Telinga gue langsung menegang saat mendengar perkataan pria tersebut. Ya ampun, ini orang tidak sadar apa ya, gue ini perempuan? Kurang perempuan apa coba gaya gue? Berani-beraninya bicara seperti itu. Seketika emosi gue langsung meletup. Wajah gue memerah dan nafas mulai memburu.
Dan inilah yang terjadi selanjutnya:
Gue mengambil gelas es jeruk di meja, berdiri, lalu menumpahkannya di atas kepala pria itu. Dia melompat karena kaget dan tanpa sengaja menyambar mangkok bakso di depannya. Isinya tumpah ke celananya.
"Apa-apaan kamu ini?" bentaknya. Matanya melotot. Es jeruk menetes-netes ke wajahnya.
"Apa katamu tadi?" balas gue, sengit. Gue berdiri di hadapannya sambil berkacak pinggang, membalas tatapannya. "Jadi perempuan itu enak? Tahunya cuma minta uang? Kau pikir jadi ibu rumah tangga itu gampang? Bahkan setelah menahan siksa selama sembilan bulan mengandung dan melahirkan, setiap hari harus memikirkan menu makanan, mengurus keperluan anak-anak, melayani suami, dan membersihkan rumah. Belum lagi harus
diet karena berat badan naik hingga sepuluh kali lipat. Kau pikir itu mudah? Atau ketika sekujur tubuhmu sakit dan emosimu meluap-luap selama hampir dua minggu setiap bulannya, kau pikir itu menyenangkan?
"Apa menurutmu emansipasi wanita itu, hah? Pengambilalihan tugas-tugas kaum lelaki? Sehingga adalah wajar jika kaum perempuan bekerja keras membanting tulang, sementara para lelaki hanya menganggur? Tidakkah kau melihat ada kaummu yang memperbudak kami? Atau kaum pekerja perempuan yang ikut bekerja untuk membantu suaminya? Belum lagi harus dipermainkan seenaknya oleh suaminya? Itu yang kau maksud?"
Gue mengucapkan semua itu dalam satu tarikan nafas. Pria itu masih menatap gue, terdiam. Dia menelan makanannya yang sedari tadi hinggap di mulutnya.
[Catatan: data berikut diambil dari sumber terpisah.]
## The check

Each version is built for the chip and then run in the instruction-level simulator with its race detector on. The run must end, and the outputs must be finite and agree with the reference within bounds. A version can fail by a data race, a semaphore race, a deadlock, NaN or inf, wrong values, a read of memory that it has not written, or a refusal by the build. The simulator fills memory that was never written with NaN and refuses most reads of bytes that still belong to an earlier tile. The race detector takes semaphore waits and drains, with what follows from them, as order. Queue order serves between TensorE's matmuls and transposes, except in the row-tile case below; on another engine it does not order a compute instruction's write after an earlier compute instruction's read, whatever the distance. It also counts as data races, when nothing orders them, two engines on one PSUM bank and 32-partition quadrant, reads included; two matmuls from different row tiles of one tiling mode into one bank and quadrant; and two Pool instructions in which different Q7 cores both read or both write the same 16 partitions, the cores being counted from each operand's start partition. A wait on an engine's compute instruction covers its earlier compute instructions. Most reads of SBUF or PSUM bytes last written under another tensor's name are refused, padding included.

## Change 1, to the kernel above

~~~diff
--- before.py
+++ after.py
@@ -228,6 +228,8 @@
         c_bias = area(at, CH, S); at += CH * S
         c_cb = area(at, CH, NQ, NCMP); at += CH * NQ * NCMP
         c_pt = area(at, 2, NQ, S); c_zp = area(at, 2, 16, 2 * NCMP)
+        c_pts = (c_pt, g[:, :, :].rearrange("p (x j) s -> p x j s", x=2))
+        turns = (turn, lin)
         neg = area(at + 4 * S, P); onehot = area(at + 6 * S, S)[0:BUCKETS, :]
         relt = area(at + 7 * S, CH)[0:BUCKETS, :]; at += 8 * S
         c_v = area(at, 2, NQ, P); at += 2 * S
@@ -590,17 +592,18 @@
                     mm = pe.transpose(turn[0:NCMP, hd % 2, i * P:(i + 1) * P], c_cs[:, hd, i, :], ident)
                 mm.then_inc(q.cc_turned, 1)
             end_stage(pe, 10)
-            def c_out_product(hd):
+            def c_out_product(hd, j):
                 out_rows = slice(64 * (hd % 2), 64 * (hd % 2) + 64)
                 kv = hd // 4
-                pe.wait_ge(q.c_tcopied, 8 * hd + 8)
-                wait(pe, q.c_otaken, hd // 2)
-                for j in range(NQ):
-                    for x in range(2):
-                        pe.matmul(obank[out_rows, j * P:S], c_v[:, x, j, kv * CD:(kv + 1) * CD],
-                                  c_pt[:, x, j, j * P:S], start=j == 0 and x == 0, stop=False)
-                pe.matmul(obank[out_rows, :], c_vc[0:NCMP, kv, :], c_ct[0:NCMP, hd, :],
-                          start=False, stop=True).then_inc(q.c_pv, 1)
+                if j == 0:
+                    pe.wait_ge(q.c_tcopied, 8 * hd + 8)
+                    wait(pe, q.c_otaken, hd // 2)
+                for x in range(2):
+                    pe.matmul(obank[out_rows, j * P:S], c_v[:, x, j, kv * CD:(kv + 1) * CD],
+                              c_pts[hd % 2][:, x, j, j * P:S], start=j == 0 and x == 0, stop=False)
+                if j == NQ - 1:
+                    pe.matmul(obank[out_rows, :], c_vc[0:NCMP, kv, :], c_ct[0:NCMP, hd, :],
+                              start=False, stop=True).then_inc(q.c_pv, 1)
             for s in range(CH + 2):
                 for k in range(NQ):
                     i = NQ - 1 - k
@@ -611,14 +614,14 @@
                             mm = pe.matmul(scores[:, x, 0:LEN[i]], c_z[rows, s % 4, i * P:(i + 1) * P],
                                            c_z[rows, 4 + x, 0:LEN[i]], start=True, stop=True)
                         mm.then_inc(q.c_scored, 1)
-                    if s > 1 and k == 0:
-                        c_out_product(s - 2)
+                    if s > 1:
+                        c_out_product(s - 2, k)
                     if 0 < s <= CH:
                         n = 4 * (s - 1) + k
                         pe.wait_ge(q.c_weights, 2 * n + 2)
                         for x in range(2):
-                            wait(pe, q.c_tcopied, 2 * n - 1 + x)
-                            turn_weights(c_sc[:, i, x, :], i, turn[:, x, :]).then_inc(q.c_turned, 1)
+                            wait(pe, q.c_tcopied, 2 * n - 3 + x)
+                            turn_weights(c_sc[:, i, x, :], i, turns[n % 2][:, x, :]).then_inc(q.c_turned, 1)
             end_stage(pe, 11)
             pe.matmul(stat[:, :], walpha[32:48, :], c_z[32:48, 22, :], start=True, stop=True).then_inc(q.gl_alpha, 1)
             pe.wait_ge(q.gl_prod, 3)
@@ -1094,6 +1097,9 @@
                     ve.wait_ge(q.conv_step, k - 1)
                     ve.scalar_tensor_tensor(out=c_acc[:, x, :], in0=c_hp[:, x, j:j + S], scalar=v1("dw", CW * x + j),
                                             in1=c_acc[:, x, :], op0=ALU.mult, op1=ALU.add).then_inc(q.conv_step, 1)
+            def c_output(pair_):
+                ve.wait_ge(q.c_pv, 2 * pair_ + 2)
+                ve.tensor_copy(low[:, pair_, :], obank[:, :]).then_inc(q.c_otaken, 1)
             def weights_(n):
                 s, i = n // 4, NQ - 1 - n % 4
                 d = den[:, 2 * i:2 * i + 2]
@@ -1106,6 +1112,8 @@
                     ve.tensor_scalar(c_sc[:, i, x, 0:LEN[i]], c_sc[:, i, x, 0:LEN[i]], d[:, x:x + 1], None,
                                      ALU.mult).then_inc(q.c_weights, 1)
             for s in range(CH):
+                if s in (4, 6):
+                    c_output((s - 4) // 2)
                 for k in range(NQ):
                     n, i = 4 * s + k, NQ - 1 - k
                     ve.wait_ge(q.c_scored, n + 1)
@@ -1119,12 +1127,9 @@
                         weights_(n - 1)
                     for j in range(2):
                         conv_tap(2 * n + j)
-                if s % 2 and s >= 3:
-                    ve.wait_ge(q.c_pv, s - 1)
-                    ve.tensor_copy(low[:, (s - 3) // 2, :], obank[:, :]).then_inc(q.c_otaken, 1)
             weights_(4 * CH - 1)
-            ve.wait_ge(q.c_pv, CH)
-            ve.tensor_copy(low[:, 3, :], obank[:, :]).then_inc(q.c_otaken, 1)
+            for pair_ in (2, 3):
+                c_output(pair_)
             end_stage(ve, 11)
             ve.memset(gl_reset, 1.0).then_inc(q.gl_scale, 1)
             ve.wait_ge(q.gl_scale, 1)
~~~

Dia menggumam kata maaf lalu mengalihkan pandangan. Gue menoleh ke arah pria yang satunya lagi dan dia cepat-cepat menunduk. Takut bernasib sama seperti temannya.
Gue kembali duduk dan memesan es jeruk lagi. Si Abang Tukang Bakso cepat-cepat membuatkan es jeruk dan meletakkannya di meja. Semua orang kembali makan dalam keadaan hening, kecuali pria itu. Dia sibuk membersihkan bajunya dengan tisu. Dan saat temannya selesai makan, secepat kilat mereka membayar lalu pergi tanpa menoleh sedikitpun ke arah gue.
***
Yeah well, tentu saja itu hanya terjadi dalam imajinasi gue. Meskipun kesal saat mendengar perkataan pria itu, tapi gue memilih untuk diam dan menghabiskan makanan gue, demi menghormati semangat damai Natal dan menyongsong Tahun Baru. Sementara adik gue asyik bermain "Smurf" di HP-nya.